Today’s Tidbits: September 21, 2017

Today’s Tidbits: September 21, 2017

Here are our tidbits for today, September 21, 2017. [Don’t forget to check our website for our feature-length articles, too.]

No Go Tonight for NROL-42

ULA’s launch of the National Reconnaissance Office’s (NRO’s) NROL-42 mission has been postponed until at least Saturday to replace a battery on the Atlas V rocket.

Bridenstine Not On List for Nomination Consideration Next Week

The Senate Commerce Committee announced today that it will hold a hearing on four pending nominations on September 27, but NASA Administrator nominee Jim Bridenstine is not on the list.  It is a full committee hearing. Expectations have been that the Space, Science, and Competitiveness subcommittee would hold the Bridenstine hearing and that it would take place next week, but that was not announced today.  Stay tuned.

O-REx Swinging By to Say Hi

NASA’s OSIRIS-REx (O-REx) asteroid sample return mission is swinging by Earth tomorrow, but just long enough to get a gravity assist to help it on its way to the asteroid Bennu.

O-REx was launched almost exactly a year ago and will reach Bennu in 2018.  After a long rendezvous to study the asteroid, it will drop down and “kiss” Bennu long enough to get a sample, which will then be returned to Earth, arriving in 2023.

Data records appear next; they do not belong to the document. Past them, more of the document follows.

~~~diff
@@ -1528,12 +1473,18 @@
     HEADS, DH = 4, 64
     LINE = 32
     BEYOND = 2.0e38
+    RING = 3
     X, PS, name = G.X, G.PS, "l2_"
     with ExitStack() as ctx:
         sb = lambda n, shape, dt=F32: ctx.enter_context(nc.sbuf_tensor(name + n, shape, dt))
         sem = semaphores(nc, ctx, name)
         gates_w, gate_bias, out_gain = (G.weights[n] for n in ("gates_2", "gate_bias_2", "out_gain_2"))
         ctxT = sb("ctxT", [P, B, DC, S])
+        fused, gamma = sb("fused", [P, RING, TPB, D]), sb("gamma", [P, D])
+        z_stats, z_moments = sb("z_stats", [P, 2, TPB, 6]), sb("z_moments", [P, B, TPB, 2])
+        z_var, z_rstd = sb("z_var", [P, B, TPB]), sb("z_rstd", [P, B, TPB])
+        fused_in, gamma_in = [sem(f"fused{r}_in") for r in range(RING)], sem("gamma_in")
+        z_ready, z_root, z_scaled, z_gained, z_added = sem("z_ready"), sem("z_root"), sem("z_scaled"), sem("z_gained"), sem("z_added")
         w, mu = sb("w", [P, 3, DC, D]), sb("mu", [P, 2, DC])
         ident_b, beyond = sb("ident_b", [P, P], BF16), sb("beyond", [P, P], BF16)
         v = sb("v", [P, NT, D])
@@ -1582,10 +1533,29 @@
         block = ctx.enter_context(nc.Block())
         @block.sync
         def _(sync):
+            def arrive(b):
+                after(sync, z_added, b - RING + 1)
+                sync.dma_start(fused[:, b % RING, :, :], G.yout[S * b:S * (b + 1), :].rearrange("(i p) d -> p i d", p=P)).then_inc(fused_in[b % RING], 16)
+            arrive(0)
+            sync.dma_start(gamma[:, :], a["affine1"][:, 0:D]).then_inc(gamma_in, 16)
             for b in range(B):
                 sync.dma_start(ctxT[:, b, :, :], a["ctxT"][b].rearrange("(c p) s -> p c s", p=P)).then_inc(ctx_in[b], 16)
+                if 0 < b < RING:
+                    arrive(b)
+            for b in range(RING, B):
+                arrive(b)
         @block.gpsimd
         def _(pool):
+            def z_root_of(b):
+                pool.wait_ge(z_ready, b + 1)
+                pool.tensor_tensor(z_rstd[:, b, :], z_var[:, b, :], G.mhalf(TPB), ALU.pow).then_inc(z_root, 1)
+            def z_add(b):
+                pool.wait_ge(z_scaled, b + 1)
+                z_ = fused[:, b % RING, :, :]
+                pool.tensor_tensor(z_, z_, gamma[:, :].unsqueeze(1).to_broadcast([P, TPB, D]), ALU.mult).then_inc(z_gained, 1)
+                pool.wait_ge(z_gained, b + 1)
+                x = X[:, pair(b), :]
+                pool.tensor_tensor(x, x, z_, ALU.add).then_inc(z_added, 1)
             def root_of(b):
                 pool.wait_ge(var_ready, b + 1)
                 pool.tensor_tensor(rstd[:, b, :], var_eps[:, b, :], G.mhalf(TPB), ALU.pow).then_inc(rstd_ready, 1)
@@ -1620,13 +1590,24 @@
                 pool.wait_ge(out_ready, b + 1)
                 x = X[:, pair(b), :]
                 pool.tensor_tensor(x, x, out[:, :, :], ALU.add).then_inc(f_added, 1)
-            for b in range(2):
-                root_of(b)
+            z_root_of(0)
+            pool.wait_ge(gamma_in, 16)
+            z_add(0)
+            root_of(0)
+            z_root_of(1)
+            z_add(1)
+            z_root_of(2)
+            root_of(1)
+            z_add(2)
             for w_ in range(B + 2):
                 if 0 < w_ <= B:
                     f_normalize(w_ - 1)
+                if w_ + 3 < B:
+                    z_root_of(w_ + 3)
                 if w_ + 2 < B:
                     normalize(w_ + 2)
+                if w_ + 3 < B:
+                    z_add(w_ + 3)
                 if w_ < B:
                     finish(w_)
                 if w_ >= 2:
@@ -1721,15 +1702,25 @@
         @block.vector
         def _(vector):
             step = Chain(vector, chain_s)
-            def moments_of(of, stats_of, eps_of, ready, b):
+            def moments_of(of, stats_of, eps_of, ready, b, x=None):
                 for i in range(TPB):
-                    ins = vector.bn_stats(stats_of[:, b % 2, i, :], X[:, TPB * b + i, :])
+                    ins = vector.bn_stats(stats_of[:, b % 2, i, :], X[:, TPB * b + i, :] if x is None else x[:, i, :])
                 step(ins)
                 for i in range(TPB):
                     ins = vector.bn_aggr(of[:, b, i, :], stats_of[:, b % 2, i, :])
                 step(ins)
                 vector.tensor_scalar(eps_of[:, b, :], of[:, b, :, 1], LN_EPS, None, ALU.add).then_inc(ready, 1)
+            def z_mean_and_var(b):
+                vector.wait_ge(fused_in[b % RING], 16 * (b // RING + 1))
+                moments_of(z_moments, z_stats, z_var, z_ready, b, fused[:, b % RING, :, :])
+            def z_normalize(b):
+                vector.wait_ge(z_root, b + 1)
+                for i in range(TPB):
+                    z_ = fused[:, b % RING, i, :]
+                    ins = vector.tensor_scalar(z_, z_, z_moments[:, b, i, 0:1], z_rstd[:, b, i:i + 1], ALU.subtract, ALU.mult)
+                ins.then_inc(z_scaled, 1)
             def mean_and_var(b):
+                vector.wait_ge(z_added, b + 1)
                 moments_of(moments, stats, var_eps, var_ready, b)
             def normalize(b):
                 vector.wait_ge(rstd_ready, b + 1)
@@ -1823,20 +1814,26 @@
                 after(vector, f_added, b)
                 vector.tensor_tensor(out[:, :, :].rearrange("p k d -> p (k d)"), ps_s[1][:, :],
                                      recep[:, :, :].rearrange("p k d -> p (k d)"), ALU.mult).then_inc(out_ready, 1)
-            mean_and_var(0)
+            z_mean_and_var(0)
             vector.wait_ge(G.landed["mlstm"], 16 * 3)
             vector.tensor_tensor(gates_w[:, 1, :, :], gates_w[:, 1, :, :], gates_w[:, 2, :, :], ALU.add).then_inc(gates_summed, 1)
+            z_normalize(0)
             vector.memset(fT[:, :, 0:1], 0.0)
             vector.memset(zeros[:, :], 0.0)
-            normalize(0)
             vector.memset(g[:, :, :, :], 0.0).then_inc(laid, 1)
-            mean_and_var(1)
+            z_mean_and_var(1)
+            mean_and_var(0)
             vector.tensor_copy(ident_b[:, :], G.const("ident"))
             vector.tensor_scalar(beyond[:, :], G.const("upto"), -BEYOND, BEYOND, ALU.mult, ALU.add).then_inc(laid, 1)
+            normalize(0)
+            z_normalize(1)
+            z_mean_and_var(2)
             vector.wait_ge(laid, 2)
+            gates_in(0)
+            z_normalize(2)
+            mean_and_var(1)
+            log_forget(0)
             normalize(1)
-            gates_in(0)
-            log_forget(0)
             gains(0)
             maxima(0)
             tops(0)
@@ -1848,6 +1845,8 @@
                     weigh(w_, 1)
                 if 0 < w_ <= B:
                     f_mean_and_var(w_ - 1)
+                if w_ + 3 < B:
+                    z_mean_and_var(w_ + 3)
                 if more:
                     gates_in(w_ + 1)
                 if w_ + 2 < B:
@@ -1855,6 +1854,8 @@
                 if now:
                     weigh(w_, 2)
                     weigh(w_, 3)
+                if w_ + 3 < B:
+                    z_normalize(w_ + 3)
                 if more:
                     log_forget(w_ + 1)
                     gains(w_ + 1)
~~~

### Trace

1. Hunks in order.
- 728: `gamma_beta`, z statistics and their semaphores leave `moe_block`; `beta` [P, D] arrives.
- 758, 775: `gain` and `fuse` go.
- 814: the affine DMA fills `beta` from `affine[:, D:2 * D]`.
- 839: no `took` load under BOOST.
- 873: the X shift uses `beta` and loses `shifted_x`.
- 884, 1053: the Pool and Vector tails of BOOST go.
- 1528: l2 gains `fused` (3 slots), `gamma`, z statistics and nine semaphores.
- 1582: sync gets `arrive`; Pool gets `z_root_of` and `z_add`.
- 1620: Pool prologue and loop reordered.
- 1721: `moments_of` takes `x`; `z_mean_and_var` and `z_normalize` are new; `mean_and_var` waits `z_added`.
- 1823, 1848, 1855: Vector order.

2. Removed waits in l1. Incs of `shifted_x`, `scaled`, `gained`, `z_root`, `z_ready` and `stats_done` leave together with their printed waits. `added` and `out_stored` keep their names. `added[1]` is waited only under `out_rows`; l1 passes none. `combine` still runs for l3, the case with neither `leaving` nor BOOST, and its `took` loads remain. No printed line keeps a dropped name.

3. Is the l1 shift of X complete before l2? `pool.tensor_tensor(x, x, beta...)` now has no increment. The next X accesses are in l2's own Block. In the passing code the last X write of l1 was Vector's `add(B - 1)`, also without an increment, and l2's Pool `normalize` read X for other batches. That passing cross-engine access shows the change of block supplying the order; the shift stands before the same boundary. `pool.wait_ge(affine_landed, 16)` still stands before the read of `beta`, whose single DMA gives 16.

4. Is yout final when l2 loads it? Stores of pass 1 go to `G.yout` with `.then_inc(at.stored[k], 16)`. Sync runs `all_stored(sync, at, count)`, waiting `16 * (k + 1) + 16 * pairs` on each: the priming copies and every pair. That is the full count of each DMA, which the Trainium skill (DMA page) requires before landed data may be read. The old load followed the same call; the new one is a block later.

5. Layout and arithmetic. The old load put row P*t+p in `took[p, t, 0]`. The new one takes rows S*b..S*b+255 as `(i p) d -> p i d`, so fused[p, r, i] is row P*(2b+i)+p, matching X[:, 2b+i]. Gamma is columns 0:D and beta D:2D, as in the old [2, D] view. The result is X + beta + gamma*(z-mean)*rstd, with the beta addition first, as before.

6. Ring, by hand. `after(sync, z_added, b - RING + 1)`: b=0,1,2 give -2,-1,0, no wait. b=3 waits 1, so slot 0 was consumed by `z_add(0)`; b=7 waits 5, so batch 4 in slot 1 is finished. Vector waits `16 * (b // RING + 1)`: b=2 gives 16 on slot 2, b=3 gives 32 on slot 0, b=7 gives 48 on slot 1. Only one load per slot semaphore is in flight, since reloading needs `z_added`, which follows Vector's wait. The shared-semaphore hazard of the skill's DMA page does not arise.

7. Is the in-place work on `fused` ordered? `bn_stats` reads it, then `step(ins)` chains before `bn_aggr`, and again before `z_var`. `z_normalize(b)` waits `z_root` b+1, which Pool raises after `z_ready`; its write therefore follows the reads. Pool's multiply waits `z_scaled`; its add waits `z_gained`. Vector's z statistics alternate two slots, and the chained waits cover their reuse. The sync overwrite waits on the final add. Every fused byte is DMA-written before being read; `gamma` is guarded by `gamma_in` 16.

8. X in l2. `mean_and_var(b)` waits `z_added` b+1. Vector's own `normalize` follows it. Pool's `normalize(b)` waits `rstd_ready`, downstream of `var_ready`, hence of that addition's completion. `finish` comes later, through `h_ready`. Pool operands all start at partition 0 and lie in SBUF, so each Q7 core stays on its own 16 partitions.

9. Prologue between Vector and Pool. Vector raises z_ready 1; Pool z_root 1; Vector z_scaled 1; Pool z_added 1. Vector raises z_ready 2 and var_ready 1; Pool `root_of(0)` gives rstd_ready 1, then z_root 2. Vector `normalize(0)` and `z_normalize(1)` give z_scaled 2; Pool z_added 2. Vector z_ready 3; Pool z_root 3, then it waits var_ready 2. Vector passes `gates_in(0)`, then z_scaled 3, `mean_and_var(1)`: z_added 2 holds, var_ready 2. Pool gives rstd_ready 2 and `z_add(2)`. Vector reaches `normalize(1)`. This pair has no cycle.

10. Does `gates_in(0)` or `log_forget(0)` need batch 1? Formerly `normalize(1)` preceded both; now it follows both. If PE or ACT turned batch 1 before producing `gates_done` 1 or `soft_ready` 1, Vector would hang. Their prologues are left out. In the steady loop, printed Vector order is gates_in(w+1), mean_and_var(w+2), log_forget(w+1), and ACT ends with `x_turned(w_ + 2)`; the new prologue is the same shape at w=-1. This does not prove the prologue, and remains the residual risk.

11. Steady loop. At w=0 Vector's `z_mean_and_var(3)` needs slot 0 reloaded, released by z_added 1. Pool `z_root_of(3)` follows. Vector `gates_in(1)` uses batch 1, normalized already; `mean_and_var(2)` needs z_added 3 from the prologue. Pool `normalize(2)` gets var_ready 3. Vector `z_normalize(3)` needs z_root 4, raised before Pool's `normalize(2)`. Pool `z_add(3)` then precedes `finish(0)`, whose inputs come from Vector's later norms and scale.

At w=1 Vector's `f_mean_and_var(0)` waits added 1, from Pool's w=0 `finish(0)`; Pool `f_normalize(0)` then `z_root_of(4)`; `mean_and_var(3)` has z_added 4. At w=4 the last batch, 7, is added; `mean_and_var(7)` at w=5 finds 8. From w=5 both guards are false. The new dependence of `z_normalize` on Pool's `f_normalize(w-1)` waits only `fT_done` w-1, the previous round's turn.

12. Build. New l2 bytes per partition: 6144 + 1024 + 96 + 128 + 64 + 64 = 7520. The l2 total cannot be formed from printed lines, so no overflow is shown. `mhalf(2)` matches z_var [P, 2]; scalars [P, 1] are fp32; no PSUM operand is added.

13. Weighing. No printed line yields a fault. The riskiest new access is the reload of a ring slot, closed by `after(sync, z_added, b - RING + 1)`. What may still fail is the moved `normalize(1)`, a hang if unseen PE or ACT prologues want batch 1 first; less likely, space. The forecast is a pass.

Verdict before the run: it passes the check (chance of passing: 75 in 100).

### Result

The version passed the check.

The gravity assist is needed to give the spacecraft the extra oompf it needs to reach its destination.  It will fly as close as 10,711 miles from Earth — higher than the International Space Station, but lower than the constellation of GPS satellites.

Credit: Tweet from @OSIRIS-REx.

China’s Mars 2020 Plans Moving Forward

China’s official news agency, Xinhua, reported today that its plans to send a robotic orbiter/lander/rover spacecraft to Mars in 2020 are “well underway.”

The mission requires China’s Long March 5 rocket, which failed in July on its second attempt.

The first deep space mission for the rocket is a lunar sample return mission, Chang’e-5, which was supposed to launch this year.  Long March 5 also is slated to launch three space station modules to form a 60-ton Chinese space station by the early 2020s.  The schedule for all these missions is uncertain until the rocket is flying successfully again.

Hurricane Maria Update: Arecibo Radio Observatory

Photo credit: USRA website.

Puerto Rico was very hard hit by Hurricane Maria. Our thoughts are with everyone there as the recovery begins.

NASA is a major user of the Arecibo Observatory on Puerto Rico’s north coast, especially for observations and characterization of near earth asteroids. The observatory — officially the National Astronomy and Ionosphere Center (NAIC) — is the world’s largest single dish radio/radar telescope.  It belongs to the National Science Foundation and is operated by the Universities Space Research Association (USRA). USRA reports today that radio contact has been restored with the staff and everyone who sheltered there is OK. Apparently the facility suffered some damage, but the extent is not yet known.  It reportedly experienced wind speeds of 155 miles per hour.  It is closed for scientific observations until at least next Thursday.